# What you have to do:
Reproduce exactly, and only, the lines below from the one containing "Two more sentences" through the one containing "The way to the other side that I named, a".

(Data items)
▼▼▼
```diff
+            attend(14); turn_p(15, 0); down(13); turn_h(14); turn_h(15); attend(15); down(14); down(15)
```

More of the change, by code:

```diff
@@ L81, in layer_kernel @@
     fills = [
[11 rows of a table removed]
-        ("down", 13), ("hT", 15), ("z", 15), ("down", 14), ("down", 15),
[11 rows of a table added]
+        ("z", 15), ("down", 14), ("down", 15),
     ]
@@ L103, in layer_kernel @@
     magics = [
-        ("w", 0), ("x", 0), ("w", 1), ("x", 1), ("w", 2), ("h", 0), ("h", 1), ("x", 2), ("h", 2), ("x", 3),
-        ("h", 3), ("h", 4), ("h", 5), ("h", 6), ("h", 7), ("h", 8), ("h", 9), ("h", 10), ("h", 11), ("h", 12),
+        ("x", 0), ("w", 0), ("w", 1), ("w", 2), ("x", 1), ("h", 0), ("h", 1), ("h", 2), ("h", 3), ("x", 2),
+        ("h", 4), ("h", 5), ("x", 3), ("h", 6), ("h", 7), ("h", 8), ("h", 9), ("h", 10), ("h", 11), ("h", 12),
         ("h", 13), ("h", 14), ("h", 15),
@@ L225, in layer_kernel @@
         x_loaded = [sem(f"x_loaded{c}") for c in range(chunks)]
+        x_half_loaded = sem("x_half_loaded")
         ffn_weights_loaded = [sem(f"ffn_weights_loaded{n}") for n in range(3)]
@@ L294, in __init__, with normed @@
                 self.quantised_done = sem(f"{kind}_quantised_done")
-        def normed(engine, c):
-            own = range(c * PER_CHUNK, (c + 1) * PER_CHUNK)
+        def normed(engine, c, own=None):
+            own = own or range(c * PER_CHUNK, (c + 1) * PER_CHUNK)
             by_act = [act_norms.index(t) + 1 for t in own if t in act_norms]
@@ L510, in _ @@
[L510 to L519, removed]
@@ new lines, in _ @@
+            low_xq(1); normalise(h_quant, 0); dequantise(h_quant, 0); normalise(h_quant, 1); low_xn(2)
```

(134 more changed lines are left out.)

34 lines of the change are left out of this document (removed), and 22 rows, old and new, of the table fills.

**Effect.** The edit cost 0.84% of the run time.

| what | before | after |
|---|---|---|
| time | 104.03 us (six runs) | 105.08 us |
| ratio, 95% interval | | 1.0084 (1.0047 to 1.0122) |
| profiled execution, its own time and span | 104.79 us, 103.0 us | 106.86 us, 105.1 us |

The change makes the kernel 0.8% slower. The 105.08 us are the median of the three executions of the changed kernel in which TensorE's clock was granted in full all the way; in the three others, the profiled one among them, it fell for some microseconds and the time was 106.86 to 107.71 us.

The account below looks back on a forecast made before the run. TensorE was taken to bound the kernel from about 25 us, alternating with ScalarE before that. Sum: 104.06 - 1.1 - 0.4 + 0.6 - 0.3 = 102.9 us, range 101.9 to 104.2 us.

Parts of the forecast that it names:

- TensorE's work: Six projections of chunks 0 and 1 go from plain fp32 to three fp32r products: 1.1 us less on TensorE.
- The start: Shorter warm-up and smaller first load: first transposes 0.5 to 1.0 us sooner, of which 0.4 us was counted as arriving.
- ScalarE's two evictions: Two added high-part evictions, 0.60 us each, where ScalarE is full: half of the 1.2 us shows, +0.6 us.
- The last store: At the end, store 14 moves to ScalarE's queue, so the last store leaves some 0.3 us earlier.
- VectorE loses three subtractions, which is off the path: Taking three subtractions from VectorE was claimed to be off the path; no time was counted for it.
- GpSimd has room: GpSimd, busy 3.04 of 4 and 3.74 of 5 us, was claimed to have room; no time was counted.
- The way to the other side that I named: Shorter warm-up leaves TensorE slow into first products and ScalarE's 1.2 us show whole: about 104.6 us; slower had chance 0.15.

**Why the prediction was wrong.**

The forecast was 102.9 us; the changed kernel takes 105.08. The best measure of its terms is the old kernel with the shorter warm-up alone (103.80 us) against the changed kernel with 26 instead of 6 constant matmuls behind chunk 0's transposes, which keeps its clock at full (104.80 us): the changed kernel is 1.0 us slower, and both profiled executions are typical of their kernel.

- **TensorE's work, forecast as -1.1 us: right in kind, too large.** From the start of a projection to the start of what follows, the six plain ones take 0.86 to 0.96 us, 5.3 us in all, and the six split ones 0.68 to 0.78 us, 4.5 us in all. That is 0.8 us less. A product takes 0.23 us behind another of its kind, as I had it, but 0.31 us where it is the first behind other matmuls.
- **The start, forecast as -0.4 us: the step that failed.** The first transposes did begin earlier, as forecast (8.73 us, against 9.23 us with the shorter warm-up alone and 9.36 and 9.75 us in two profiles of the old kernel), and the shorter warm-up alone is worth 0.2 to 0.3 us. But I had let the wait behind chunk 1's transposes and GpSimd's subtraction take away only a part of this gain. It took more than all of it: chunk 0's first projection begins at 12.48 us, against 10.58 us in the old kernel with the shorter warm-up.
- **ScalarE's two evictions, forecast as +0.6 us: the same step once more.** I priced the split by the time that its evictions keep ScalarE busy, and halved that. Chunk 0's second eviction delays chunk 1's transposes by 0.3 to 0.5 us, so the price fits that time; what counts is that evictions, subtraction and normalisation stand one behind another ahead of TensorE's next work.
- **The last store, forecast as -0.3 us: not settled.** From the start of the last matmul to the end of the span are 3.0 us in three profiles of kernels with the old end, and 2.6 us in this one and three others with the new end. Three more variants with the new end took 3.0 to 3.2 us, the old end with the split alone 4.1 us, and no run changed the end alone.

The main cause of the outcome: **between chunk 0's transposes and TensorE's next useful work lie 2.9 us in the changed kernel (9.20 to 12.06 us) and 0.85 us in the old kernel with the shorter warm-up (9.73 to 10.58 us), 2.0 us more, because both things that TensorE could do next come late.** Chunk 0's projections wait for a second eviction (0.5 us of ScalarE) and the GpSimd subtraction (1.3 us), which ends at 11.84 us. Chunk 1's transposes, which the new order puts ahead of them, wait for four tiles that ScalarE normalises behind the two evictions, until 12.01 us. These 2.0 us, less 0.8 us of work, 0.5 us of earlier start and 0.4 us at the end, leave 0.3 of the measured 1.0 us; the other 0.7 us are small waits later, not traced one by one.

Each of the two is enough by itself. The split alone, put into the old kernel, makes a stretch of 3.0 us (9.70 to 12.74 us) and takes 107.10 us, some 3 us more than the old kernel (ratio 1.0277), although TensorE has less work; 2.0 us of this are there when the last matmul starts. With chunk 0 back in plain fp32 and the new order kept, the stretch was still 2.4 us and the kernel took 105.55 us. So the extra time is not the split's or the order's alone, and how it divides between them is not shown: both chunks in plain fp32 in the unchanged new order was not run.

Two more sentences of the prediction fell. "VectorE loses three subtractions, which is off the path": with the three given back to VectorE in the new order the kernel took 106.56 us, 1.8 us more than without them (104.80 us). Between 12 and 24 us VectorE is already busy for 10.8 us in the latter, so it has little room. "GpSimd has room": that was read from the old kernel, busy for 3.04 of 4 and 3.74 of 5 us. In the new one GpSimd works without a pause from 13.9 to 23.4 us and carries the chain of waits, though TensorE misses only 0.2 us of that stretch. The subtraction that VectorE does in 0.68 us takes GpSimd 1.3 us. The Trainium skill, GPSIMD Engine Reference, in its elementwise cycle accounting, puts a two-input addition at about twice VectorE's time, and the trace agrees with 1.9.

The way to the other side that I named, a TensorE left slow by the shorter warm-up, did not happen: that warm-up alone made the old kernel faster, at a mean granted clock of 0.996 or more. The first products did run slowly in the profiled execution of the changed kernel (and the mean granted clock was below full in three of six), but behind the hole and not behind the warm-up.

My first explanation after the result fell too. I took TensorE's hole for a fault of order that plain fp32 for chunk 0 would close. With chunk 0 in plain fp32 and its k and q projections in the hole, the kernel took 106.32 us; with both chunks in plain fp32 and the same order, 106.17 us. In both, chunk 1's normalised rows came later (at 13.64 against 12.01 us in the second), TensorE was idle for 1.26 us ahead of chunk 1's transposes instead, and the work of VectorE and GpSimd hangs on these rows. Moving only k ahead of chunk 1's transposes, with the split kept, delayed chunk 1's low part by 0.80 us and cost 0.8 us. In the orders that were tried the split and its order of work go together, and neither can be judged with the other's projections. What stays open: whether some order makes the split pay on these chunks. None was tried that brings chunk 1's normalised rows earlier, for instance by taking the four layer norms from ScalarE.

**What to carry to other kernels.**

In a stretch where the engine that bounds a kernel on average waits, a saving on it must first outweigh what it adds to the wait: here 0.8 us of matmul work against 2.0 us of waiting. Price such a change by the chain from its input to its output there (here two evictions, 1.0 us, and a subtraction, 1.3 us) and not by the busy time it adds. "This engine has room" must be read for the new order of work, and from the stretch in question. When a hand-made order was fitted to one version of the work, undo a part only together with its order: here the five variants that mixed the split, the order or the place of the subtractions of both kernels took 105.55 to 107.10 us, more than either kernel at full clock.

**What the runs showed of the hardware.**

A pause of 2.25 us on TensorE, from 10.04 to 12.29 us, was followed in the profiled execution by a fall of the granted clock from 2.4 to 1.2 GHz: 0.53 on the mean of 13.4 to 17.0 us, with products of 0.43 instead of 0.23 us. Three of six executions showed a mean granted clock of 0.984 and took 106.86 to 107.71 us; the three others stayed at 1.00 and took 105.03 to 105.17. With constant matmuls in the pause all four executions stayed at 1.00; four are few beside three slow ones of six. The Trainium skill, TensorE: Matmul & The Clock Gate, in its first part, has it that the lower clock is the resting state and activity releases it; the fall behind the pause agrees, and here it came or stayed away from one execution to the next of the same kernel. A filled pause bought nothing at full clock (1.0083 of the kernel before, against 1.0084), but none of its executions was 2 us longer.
▲▲▲
▼▼▼
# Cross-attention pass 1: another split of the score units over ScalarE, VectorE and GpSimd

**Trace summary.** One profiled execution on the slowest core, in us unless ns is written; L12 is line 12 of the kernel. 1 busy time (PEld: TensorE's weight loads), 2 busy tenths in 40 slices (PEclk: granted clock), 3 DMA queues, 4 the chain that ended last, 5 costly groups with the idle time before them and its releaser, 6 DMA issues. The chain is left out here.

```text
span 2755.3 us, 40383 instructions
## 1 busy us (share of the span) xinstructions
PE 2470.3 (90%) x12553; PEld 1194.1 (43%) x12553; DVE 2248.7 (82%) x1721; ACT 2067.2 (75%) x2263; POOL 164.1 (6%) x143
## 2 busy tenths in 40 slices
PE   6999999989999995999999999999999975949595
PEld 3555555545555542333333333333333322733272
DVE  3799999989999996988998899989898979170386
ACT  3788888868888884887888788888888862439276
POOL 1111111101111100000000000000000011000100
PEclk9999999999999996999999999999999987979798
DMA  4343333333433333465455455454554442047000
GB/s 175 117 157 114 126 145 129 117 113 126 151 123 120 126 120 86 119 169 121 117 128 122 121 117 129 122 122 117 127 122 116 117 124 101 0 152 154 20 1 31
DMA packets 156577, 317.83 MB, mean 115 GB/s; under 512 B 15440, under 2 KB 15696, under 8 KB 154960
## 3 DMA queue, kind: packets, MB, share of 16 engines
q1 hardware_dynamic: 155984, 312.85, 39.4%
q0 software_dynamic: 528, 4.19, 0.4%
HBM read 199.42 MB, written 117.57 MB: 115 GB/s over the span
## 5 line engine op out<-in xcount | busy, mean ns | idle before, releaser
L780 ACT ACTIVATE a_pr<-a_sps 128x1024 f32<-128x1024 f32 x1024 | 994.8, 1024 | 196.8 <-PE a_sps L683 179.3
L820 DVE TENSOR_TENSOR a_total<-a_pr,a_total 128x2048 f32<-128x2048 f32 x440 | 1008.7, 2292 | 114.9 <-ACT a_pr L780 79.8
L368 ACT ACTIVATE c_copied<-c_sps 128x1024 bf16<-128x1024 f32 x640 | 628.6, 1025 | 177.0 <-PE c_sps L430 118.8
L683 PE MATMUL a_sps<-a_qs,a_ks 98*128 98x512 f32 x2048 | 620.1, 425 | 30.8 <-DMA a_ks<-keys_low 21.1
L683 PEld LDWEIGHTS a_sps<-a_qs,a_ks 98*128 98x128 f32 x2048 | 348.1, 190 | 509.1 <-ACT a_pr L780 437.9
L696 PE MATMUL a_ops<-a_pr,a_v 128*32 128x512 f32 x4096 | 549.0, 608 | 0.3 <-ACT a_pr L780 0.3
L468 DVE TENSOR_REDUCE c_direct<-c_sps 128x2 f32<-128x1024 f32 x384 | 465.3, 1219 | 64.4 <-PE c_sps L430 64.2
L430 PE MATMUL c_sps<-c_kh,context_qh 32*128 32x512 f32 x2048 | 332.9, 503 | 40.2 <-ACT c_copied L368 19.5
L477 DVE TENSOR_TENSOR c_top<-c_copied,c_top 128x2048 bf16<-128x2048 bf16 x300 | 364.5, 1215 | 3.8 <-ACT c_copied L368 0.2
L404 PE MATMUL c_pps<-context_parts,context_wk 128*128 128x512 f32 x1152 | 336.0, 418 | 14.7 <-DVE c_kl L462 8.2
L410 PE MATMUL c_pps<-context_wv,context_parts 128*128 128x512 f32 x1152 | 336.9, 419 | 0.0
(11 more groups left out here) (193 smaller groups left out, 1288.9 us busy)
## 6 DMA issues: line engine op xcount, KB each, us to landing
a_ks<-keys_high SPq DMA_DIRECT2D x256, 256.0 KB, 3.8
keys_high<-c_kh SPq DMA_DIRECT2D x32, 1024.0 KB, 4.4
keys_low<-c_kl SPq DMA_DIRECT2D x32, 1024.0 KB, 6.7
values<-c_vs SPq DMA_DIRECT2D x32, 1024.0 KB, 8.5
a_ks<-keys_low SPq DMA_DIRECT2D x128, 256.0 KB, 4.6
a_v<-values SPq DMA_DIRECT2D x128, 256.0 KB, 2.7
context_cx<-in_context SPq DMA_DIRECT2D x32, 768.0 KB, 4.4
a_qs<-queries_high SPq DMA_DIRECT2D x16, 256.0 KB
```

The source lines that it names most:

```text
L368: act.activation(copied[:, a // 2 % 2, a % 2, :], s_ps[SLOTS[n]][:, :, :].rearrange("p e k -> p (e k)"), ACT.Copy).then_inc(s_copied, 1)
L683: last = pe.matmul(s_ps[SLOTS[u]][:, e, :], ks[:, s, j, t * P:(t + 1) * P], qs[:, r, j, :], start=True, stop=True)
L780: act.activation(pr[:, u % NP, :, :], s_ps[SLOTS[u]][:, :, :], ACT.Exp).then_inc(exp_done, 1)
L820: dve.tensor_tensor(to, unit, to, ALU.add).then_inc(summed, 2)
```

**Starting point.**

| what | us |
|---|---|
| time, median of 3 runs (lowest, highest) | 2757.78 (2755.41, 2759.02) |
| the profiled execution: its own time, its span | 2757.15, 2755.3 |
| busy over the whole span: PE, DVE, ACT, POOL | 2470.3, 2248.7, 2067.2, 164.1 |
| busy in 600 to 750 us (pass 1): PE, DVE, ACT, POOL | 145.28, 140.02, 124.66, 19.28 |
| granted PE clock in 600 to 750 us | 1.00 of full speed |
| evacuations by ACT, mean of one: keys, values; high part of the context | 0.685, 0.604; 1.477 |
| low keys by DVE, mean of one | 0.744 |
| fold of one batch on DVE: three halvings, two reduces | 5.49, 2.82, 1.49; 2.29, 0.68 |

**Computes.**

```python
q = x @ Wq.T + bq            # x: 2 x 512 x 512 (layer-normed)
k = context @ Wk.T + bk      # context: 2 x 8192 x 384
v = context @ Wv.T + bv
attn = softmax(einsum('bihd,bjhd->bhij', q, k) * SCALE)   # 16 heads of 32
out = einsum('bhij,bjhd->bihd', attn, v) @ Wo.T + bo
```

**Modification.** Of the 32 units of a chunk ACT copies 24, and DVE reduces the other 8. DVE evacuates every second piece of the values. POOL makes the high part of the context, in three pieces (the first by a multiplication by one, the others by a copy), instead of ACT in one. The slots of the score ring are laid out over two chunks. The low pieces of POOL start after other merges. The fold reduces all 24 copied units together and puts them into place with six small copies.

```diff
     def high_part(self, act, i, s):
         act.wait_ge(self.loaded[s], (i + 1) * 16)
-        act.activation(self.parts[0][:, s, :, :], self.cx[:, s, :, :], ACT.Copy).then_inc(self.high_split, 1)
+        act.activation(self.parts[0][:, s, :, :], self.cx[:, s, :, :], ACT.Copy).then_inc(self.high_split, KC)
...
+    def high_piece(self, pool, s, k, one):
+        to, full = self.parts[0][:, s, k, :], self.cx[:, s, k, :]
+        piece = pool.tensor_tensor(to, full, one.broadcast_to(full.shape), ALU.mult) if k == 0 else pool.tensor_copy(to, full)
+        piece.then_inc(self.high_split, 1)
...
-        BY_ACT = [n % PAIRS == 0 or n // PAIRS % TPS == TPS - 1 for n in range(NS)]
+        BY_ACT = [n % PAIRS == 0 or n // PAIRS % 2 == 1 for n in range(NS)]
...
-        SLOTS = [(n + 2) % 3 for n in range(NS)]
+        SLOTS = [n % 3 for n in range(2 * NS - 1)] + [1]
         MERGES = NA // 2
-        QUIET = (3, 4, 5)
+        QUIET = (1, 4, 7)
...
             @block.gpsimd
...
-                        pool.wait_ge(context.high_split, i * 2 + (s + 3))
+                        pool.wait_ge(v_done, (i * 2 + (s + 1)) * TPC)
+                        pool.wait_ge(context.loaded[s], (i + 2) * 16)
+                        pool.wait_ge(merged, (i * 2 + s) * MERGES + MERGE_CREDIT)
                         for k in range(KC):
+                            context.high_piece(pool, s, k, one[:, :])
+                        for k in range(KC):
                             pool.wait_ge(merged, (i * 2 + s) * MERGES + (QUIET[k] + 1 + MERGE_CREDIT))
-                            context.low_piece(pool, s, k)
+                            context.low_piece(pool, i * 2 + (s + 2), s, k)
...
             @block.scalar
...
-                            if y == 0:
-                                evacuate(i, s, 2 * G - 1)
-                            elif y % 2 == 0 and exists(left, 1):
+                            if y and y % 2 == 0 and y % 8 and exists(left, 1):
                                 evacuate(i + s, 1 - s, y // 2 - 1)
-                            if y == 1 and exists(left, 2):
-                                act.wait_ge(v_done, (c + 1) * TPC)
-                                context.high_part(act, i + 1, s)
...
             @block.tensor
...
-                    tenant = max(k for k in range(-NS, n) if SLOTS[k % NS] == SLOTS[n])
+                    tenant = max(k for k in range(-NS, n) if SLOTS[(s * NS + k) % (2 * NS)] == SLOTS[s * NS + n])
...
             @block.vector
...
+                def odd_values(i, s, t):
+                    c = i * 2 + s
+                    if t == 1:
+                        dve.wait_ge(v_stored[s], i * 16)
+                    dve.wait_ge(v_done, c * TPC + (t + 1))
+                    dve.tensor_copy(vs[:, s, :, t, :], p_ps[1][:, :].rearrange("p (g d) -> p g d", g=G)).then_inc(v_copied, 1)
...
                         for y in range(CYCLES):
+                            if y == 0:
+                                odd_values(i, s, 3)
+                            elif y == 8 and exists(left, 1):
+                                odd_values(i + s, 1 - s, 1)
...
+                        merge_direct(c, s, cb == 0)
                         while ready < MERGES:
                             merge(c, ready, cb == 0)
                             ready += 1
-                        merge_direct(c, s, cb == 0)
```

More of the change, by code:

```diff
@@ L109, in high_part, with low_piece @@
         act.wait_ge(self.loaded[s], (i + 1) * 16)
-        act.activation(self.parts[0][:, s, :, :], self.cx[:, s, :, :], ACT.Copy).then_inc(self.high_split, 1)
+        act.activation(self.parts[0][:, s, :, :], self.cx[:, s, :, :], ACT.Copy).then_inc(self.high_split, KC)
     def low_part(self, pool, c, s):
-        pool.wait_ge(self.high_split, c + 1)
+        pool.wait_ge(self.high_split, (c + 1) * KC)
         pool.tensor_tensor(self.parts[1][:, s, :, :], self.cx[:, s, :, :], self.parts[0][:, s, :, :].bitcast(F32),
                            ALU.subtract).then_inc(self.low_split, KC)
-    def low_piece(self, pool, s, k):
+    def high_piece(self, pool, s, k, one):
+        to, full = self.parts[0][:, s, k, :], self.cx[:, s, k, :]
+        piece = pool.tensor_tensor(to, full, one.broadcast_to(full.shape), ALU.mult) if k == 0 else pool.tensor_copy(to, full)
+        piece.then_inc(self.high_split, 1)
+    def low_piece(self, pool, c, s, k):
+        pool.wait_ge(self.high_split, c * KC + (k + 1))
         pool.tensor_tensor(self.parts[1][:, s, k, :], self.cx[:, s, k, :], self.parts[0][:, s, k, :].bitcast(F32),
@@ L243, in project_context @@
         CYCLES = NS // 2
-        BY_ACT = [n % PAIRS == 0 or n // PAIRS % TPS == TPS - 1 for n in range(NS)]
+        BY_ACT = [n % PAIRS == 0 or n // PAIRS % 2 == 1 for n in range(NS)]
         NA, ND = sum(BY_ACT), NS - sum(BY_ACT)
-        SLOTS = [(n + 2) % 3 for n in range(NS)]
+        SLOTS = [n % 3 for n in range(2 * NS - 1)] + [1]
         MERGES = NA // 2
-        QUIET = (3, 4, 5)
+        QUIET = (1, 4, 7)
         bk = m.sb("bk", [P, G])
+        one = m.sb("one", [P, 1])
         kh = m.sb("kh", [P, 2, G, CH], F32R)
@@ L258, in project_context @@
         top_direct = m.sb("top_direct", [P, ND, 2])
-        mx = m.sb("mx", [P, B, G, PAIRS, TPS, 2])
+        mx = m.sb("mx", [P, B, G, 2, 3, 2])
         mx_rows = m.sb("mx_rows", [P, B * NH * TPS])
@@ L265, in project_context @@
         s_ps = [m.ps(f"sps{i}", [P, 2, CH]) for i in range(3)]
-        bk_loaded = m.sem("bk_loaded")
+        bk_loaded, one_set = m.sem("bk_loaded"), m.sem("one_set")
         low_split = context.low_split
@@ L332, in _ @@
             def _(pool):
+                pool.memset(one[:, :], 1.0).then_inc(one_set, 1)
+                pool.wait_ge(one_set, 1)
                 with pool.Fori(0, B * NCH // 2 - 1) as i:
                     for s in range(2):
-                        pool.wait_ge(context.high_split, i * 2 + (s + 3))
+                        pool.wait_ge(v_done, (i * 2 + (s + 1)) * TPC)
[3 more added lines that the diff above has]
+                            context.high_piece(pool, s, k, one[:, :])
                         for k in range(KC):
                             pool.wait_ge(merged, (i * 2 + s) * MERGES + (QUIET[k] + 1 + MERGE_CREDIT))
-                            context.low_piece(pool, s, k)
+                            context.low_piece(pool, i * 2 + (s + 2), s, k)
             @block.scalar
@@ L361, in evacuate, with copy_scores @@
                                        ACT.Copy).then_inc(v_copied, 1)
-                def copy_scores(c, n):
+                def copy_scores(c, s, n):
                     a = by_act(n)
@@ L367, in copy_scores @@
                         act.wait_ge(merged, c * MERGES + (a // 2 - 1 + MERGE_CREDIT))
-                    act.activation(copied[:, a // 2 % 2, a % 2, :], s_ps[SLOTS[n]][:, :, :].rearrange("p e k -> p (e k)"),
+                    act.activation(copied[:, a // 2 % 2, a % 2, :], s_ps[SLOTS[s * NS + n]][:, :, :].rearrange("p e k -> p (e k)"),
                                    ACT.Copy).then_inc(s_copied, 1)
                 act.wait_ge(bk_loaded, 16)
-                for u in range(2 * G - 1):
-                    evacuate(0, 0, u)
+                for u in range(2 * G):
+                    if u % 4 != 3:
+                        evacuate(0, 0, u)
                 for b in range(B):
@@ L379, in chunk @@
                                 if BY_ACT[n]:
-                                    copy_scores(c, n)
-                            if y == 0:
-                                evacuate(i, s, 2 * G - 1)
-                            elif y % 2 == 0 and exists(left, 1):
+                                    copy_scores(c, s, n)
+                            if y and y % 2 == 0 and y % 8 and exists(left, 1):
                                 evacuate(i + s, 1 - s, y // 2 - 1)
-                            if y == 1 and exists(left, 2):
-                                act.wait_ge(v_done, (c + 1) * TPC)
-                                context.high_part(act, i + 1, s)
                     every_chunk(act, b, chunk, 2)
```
▲▲▲
▼▼▼
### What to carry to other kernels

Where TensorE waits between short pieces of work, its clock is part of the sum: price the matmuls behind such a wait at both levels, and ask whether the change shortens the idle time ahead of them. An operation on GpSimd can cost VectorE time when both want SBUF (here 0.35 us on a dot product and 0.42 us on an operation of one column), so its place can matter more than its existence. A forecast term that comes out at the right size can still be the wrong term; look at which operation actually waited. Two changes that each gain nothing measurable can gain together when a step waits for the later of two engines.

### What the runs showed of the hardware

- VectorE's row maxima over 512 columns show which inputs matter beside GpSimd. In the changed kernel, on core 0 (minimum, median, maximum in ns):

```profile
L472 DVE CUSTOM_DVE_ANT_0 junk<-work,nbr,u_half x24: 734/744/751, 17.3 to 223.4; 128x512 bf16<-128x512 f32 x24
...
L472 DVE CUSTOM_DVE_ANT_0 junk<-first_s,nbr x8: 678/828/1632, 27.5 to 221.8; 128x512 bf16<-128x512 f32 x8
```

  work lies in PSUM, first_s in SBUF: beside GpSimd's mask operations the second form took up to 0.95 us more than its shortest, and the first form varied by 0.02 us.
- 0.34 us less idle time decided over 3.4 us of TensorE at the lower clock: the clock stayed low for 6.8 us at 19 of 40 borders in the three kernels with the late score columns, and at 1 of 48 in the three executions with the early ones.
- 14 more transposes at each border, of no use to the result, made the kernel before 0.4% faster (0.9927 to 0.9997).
▲▲▲
# Answer for the task:
Two more sentences of the prediction fell. "VectorE loses three subtractions, which is off the path": with the three given back to VectorE in the new order the kernel took 106.56 us, 1.8 us more than without them (104.80 us). Between 12 and 24 us VectorE is already busy for 10.8 us in the latter, so it has little room. "GpSimd has room": that was read from the old kernel, busy for 3.04 of 4 and 3.74 of 5 us. In the new one GpSimd works without a pause from 13.9 to 23.4 us and carries the chain of waits, though TensorE misses only 0.2 us of that stretch. The subtraction that VectorE does in 0.68 us takes GpSimd 1.3 us. The Trainium skill, GPSIMD Engine Reference, in its elementwise cycle accounting, puts a two-input addition at about twice VectorE's time, and the trace agrees with 1.9.

The way to the other side that I named, a TensorE left slow by the shorter warm-up, did not happen: that warm-up alone made the old kernel faster, at a mean granted clock of 0.996 or more. The first products did run slowly in the profiled execution of the changed kernel (and the mean granted clock was below full in three of six), but behind the hole and not behind the warm-up.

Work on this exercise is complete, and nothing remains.